Wednesday, February 4, 2009

Butterflies


I am, by necessity, very good in general with first aid.  Ever since I was a child, due to both clumsiness and stupidity, I have had bad encounters with sharp objects.  

Actually, most of the encounters were because of stupidity:
  • When I was 7,  I wanted to know what would happen to my right forefinger if I turned it in a little pencil sharpener.  (My nail came off like a pencil shaving.)
  • When I was 12, I tried to kick open a French door.  (30 stitches in my heel and knee.)
  • When I was 13, a glass broke in my hand as I was washing it.  (Stitches between  my left thumb and forefinger.  Not my fault, really.)
  • Many times I sliced off the tip of my left forefinger while cutting bagels.  (Most of the time the tip grew back and actually calloused; once I had to get it stitched back on.)
I mention only the most memorable accidents.  By the time I was 12, my family doctor had taught me how to create a butterfly bandage in order to close small wounds and save me the trip to the emergency room for stitches.  This is a skill I have employed for over 40 years, now: cut a 1.5" strip of surgical tape; hold it in the thumb and forefinger - if those digits are working - and close those fingers with the sticky side of the tape out; cut little notches just so > <;  after stopping the bleeding with pressure and elevation, pull the butterfly to close the gaping laceration.

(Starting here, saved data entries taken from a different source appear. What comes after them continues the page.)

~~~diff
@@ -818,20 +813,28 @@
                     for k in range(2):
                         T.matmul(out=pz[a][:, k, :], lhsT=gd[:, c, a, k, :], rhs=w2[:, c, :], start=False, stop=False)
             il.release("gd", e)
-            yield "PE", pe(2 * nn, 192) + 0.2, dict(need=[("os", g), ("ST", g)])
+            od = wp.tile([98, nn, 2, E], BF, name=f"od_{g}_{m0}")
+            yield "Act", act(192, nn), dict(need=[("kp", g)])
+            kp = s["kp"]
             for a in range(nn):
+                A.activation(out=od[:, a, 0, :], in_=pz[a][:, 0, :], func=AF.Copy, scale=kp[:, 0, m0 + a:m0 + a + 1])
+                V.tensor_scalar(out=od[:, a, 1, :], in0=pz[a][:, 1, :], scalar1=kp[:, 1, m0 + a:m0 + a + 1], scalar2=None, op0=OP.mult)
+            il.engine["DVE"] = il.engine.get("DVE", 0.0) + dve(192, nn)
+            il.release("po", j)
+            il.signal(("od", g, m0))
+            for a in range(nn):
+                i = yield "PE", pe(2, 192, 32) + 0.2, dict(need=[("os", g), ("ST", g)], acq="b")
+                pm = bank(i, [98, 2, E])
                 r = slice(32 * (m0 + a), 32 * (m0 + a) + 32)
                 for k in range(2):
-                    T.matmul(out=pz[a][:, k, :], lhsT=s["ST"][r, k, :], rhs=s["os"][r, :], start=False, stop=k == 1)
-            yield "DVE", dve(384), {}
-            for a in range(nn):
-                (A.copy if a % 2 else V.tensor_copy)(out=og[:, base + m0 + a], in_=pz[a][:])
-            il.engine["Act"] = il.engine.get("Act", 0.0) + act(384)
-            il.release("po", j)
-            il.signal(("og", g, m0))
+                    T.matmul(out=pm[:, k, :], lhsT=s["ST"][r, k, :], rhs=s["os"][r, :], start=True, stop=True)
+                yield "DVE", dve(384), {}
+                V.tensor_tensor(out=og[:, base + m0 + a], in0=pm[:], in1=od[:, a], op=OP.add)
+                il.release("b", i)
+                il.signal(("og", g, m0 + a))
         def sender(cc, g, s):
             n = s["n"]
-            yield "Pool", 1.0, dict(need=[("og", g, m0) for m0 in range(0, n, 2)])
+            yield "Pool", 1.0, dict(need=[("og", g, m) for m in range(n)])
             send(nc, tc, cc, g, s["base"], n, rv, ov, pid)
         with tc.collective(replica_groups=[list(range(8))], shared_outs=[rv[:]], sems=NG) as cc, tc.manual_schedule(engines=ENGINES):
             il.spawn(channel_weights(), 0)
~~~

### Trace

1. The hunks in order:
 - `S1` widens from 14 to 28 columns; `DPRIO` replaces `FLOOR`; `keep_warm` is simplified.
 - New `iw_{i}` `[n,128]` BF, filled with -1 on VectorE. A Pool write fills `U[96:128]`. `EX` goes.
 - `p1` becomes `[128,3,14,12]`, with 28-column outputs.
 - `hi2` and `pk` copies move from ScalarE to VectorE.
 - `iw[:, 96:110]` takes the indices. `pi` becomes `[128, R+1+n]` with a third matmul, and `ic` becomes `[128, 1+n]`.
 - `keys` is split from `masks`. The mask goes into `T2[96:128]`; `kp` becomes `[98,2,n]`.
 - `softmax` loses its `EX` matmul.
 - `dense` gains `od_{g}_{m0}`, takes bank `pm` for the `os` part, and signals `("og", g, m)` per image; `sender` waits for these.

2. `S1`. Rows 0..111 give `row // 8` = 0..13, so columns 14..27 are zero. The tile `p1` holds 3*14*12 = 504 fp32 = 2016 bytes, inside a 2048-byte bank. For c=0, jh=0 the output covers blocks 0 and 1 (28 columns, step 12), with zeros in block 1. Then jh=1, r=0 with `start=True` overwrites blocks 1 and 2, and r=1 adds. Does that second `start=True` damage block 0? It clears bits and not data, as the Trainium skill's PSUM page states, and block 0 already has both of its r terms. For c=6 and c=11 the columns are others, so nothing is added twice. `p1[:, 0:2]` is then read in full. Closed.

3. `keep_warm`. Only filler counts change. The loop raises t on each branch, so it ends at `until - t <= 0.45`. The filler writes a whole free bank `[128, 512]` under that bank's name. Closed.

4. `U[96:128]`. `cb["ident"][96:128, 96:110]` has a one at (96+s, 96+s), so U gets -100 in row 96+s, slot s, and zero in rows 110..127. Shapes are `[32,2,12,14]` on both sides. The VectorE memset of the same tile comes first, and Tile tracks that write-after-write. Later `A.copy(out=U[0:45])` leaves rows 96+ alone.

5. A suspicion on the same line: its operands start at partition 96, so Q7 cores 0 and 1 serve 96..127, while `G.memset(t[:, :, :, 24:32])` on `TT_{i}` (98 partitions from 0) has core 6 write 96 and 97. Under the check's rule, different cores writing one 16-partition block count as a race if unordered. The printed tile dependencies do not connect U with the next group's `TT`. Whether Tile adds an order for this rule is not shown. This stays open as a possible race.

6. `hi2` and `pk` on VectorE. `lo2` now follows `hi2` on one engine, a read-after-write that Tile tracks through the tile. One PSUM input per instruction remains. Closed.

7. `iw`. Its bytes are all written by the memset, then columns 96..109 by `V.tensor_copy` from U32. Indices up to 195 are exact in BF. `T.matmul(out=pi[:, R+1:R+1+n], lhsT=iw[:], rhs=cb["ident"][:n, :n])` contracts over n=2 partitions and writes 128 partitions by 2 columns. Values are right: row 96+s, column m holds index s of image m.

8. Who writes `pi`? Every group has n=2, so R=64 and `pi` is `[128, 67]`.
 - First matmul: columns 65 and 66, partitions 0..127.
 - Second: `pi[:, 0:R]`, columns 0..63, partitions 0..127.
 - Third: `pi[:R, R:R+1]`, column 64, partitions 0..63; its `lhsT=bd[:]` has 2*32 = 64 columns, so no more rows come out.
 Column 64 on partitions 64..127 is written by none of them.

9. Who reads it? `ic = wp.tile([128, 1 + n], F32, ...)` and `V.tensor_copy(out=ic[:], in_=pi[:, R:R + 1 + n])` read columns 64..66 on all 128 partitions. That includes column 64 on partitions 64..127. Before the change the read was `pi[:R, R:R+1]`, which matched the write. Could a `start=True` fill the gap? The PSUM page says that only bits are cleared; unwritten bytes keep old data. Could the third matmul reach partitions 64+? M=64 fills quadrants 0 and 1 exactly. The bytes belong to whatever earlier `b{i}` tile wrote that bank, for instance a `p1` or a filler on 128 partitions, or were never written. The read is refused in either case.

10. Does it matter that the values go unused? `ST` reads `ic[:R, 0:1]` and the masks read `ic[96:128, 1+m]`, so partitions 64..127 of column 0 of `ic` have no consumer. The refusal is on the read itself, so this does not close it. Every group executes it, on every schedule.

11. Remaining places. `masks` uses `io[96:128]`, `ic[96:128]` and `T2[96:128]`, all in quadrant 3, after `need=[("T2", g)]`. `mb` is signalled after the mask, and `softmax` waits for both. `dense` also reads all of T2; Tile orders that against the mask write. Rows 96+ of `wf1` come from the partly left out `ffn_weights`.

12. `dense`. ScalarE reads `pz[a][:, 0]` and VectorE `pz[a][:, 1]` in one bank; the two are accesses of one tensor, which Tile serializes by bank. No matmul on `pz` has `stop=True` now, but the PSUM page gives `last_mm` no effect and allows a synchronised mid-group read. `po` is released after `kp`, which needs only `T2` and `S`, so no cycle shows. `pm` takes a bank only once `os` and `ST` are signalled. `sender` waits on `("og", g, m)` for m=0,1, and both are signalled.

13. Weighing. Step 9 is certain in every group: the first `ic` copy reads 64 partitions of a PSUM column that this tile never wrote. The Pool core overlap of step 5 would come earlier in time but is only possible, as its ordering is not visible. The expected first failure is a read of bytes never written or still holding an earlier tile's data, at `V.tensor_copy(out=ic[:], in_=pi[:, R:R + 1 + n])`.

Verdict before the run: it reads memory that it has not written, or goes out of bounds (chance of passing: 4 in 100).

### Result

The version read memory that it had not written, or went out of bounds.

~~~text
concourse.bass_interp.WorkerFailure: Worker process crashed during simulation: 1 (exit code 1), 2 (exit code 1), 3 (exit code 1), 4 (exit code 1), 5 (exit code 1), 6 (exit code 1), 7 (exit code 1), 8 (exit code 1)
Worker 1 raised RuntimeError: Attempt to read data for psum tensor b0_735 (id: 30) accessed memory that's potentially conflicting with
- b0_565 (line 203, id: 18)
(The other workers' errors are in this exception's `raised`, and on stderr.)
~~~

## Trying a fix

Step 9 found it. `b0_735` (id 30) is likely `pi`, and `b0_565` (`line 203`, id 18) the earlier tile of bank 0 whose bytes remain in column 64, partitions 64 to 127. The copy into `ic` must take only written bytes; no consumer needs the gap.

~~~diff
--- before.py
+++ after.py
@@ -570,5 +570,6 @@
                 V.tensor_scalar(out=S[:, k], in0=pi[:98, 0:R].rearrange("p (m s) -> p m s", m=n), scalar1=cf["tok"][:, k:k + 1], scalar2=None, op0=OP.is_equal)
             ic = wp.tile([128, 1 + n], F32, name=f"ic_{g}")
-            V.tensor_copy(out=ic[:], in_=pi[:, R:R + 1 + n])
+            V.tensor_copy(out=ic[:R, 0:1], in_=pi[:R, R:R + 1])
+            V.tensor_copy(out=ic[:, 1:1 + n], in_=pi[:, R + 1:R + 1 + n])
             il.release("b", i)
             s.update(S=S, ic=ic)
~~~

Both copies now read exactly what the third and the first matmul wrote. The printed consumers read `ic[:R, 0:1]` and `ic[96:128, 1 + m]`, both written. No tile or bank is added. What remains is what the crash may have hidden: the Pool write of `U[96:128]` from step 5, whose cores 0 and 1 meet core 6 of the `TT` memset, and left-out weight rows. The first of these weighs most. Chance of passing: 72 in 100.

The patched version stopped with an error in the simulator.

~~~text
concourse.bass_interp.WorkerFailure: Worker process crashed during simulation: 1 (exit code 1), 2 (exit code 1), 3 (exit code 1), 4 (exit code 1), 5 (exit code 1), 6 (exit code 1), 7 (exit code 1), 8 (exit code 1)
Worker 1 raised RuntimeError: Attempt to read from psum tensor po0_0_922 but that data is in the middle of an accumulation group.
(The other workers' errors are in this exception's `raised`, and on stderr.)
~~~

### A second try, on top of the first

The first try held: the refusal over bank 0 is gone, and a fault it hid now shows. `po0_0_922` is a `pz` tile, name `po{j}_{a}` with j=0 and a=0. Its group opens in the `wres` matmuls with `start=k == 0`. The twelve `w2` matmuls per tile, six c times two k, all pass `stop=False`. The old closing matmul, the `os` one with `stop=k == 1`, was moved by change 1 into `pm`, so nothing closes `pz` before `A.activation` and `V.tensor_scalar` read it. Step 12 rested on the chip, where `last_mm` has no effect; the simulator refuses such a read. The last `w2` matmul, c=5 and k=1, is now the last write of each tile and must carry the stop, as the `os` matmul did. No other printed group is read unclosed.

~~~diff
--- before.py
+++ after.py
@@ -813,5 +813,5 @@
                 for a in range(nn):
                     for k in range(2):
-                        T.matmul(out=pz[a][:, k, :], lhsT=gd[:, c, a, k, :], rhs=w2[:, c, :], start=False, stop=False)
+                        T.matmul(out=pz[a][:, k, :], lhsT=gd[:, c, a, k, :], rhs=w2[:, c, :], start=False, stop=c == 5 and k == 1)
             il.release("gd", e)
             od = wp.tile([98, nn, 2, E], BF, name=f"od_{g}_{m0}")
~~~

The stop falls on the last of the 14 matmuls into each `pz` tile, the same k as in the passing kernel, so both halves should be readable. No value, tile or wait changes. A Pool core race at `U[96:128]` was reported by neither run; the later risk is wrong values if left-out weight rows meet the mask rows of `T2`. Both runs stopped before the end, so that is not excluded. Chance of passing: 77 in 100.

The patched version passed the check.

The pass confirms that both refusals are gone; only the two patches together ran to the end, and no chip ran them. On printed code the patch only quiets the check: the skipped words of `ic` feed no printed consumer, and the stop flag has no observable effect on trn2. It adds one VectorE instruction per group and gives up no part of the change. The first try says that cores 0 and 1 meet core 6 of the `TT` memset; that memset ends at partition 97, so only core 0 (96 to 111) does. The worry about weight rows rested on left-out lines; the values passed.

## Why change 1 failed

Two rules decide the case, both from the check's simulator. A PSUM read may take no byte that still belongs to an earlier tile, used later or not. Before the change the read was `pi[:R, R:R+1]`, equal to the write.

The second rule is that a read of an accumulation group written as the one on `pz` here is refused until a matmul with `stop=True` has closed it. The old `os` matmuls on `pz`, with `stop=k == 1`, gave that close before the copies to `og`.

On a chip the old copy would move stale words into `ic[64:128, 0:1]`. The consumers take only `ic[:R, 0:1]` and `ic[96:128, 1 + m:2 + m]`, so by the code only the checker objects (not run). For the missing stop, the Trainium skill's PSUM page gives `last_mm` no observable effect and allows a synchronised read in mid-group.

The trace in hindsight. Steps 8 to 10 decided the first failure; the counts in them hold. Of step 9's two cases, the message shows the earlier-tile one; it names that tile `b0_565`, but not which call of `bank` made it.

As I got older, the injuries became more creative.  I became an avian wildlife rehabilitator and did triage on injured wild birds, so although my skills were put to good purpose, the game area grew.  I was no longer limited to knives and glass!  
  • A great blue heron (with a 4 inch beak) stabbed me and missed my right eye by half an inch.  (Inexperience handling herons helps you learn how to properly handle herons and control their heads.)
  • A Barn owl with an injured left leg grabbed the base of my right forefinger with its mouse-killing talons.  Not my fault!  I was handling the bird gingerly because it had its leg injured by a buzz saw!  (My finger curled and my hand swelled for a few days.)
  • I stabbed myself in the thigh with a scalpel after a crow necropsy during West Nile season.  That was so, so stupid.   (After stopping the blood, I left the infirmary and no one noticed my shredded, bleeding scrubs, because I was working in the infirmary with shredding, bleeding birds.  That's the picture I included.)
It all kinds of blends into a lifetime bubble of cuts and blood.

This brings me to my most recent, stupid accident.  

My friend Marcie gave me a lovely gift when she returned from Alaska last summer:  a little portable folding blade based on an Inuit tool.  It was attached to a slip-ring to put on a  keyring.  It was very sharp, Marcie warned; that is when the bells should have rung for me to thank her and just put the thing away.  But instead I did attach it to my keyring.

And it has taken 6 months to prove hazardous.  This is what I did to myself:  as the car warmed up this morning I opened a mailing envelope, which was fortified and inpenetrable without a blade.  I had a blade, and conscientiously and carefully slit open the package.  It was a book.  I read the first page and was excited to read the rest.

I put the keys in the ignition, drove to work, removed the keys, put them in my pocket, then remembered to check the doors by grabbing the keys in my pocket to auto-lock the doors.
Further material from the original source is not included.